_Work order_: Only the lines from the first line of the material below to the line containing "## The edit", inclusive, should be copied, each exactly as written.

_Exercise materials_:

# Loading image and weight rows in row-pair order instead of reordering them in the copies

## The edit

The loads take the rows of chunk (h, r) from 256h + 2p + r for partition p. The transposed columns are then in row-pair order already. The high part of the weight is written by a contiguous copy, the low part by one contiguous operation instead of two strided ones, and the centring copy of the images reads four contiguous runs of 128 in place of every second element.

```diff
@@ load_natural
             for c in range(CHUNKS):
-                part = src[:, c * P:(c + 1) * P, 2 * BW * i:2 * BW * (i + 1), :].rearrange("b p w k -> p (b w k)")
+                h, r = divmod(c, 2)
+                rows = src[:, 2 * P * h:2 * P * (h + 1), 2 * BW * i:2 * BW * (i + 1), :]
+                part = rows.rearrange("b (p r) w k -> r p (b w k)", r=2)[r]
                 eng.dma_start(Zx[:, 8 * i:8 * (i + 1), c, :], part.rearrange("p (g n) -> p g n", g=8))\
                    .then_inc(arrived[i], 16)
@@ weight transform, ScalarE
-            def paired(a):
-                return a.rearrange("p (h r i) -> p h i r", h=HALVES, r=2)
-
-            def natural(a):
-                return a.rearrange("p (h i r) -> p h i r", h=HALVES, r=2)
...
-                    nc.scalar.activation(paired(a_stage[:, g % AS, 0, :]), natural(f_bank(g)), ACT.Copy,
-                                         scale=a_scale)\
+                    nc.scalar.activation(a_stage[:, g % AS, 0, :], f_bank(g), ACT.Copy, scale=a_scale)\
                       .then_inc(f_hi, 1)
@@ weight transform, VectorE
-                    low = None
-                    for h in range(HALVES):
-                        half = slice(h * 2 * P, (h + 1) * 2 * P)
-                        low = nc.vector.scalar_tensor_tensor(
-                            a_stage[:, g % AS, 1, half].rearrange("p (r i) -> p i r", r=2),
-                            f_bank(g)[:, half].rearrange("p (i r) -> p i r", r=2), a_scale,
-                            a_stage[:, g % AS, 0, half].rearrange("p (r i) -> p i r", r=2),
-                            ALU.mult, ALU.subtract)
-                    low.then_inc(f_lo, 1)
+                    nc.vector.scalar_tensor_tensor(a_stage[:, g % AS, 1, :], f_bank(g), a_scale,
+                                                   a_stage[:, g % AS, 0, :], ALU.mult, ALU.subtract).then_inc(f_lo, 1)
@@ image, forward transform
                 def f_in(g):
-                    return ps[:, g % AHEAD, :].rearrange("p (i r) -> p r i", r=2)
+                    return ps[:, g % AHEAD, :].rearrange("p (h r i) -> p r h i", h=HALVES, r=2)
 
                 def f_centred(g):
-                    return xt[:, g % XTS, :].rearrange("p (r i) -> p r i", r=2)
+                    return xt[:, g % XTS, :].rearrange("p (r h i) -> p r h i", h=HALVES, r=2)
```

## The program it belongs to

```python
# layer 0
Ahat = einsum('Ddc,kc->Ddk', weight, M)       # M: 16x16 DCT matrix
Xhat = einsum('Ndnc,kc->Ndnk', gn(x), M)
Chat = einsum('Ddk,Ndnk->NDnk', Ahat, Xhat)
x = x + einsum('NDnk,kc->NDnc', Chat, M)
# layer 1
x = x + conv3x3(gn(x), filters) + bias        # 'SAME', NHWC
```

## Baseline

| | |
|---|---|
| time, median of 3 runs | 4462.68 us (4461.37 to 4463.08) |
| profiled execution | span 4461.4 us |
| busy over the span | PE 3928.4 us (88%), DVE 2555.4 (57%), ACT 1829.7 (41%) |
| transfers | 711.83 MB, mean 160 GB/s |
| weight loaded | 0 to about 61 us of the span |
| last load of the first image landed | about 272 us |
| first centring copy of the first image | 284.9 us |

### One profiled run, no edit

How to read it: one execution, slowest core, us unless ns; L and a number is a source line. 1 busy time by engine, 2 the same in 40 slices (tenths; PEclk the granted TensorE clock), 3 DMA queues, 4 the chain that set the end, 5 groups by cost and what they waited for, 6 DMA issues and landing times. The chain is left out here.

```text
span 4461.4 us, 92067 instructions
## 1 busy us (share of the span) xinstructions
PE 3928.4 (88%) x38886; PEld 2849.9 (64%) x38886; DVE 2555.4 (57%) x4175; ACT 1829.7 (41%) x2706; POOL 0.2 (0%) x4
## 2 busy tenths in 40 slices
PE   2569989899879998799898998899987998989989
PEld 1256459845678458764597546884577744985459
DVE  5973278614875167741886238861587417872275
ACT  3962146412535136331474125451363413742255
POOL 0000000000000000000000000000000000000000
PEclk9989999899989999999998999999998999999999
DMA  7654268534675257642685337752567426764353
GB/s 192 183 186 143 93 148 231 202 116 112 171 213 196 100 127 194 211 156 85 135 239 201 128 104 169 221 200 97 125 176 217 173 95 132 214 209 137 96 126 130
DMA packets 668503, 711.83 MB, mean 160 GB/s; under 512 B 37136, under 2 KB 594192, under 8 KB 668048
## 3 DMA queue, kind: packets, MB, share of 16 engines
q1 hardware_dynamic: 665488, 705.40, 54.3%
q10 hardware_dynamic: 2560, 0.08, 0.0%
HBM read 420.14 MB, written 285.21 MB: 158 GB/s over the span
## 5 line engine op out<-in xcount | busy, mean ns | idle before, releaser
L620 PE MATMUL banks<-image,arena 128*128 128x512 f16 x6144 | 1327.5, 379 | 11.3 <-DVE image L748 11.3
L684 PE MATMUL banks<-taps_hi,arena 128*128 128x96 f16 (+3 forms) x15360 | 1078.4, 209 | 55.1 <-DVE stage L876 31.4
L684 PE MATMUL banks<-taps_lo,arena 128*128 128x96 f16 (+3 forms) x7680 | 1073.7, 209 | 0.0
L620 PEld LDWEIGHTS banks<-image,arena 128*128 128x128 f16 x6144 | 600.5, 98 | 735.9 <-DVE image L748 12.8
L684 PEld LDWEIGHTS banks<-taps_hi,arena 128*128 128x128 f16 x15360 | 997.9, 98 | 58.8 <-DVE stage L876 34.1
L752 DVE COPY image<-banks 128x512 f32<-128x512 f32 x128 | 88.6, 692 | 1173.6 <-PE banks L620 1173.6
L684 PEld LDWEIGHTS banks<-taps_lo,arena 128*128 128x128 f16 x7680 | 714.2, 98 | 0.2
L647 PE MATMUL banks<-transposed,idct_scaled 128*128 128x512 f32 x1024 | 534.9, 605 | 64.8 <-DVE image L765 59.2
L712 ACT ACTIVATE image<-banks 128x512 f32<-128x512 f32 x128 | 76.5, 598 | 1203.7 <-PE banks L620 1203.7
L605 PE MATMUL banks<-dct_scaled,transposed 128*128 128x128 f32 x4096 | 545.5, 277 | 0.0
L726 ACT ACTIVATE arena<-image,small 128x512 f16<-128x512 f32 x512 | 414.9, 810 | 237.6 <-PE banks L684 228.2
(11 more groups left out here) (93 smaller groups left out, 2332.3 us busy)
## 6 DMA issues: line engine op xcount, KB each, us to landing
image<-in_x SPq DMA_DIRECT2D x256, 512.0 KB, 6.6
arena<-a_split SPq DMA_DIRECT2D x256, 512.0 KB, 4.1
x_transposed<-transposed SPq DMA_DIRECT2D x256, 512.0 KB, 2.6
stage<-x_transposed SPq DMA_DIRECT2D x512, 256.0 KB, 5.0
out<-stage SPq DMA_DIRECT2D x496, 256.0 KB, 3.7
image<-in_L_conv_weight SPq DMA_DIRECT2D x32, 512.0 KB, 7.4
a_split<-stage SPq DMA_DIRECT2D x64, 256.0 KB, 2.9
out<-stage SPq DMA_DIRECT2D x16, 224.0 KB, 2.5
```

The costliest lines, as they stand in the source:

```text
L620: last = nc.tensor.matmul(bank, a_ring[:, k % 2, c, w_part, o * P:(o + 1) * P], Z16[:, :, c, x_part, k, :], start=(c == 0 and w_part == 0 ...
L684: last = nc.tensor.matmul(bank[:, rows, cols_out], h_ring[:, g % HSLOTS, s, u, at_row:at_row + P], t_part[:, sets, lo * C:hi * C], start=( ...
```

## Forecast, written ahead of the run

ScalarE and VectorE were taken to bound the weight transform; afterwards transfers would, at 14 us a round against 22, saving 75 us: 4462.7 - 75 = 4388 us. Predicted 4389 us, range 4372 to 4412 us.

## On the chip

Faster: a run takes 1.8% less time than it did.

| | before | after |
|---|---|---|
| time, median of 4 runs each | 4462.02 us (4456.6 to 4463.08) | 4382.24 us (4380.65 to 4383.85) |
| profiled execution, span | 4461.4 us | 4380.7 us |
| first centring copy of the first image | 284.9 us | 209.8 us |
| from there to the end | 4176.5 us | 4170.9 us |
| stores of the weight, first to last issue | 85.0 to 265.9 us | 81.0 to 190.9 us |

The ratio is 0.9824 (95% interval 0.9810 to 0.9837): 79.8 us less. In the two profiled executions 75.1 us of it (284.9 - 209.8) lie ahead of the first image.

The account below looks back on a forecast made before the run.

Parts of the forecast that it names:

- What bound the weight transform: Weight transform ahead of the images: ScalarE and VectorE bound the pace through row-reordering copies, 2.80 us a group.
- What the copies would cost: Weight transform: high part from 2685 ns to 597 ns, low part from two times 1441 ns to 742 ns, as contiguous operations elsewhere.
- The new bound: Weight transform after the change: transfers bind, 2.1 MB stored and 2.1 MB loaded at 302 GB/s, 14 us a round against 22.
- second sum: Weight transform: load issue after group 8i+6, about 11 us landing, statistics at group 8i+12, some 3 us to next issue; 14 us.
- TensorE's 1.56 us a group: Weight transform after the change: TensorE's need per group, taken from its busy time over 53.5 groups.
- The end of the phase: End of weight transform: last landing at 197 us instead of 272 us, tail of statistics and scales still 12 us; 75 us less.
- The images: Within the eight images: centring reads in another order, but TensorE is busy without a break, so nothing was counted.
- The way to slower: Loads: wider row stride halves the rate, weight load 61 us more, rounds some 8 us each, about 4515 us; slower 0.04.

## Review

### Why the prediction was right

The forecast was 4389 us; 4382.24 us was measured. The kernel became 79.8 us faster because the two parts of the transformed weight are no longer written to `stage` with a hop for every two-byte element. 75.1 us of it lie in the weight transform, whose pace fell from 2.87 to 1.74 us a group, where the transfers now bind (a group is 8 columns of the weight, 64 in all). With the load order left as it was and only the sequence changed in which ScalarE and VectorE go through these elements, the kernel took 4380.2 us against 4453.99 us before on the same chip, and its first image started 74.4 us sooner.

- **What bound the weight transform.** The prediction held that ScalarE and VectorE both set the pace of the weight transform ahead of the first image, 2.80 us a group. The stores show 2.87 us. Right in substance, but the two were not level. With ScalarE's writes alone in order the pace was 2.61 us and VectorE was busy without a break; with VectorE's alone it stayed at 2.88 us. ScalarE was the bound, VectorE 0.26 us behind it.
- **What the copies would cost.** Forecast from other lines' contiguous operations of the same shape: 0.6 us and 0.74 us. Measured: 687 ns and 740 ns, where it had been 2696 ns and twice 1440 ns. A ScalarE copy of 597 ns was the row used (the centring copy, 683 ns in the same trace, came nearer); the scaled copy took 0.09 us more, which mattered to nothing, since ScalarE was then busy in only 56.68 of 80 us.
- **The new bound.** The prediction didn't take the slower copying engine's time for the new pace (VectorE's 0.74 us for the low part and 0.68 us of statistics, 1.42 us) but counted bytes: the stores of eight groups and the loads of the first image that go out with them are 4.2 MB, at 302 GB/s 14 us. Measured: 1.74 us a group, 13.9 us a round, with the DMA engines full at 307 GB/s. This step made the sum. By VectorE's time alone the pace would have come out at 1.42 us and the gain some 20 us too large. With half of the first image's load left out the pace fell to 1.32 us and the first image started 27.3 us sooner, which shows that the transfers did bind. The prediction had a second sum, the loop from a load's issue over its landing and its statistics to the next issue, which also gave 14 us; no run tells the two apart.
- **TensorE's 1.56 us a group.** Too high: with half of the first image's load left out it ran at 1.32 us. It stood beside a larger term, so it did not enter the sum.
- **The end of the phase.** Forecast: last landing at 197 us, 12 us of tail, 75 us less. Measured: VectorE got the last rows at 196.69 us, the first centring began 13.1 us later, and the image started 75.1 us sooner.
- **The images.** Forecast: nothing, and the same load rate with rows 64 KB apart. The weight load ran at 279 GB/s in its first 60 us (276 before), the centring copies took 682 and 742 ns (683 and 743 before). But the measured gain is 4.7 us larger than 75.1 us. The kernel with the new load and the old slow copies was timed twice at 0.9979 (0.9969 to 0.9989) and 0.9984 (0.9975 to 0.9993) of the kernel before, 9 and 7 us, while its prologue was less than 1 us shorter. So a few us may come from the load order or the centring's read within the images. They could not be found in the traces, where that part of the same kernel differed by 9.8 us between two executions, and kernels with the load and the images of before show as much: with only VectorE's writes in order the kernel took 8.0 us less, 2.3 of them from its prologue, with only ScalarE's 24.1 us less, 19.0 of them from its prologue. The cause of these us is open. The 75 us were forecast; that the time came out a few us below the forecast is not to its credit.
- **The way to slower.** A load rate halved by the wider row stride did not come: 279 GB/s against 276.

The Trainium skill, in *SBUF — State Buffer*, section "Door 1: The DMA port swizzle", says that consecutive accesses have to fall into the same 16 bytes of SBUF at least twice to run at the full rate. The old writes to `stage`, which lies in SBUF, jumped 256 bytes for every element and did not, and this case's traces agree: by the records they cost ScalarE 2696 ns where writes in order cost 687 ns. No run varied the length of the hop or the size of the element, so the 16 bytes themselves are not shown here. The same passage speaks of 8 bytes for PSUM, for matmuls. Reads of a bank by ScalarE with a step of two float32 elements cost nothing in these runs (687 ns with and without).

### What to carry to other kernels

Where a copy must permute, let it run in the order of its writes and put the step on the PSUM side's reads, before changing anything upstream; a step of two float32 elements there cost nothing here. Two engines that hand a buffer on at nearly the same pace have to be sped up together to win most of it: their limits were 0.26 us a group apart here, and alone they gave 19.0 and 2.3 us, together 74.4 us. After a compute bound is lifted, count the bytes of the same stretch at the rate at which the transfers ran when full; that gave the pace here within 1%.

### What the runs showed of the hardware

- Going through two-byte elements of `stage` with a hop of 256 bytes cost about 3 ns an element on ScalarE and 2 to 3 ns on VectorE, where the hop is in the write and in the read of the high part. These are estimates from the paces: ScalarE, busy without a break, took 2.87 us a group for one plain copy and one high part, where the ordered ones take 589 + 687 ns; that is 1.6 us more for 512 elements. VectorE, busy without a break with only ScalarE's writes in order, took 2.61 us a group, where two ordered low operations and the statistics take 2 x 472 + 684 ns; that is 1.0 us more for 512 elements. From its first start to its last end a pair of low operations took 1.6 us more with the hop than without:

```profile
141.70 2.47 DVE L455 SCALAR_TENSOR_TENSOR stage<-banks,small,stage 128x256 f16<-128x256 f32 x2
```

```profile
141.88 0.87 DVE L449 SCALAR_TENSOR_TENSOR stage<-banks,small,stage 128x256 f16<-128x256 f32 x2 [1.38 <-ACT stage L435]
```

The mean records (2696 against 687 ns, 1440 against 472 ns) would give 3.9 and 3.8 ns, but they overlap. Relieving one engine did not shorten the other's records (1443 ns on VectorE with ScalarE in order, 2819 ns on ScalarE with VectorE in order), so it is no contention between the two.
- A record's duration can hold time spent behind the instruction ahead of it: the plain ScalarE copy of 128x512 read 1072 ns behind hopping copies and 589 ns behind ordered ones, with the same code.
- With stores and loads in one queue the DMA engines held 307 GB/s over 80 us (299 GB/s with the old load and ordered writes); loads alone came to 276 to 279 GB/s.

_Task solution_:
# Loading image and weight rows in row-pair order instead of reordering them in the copies

## The edit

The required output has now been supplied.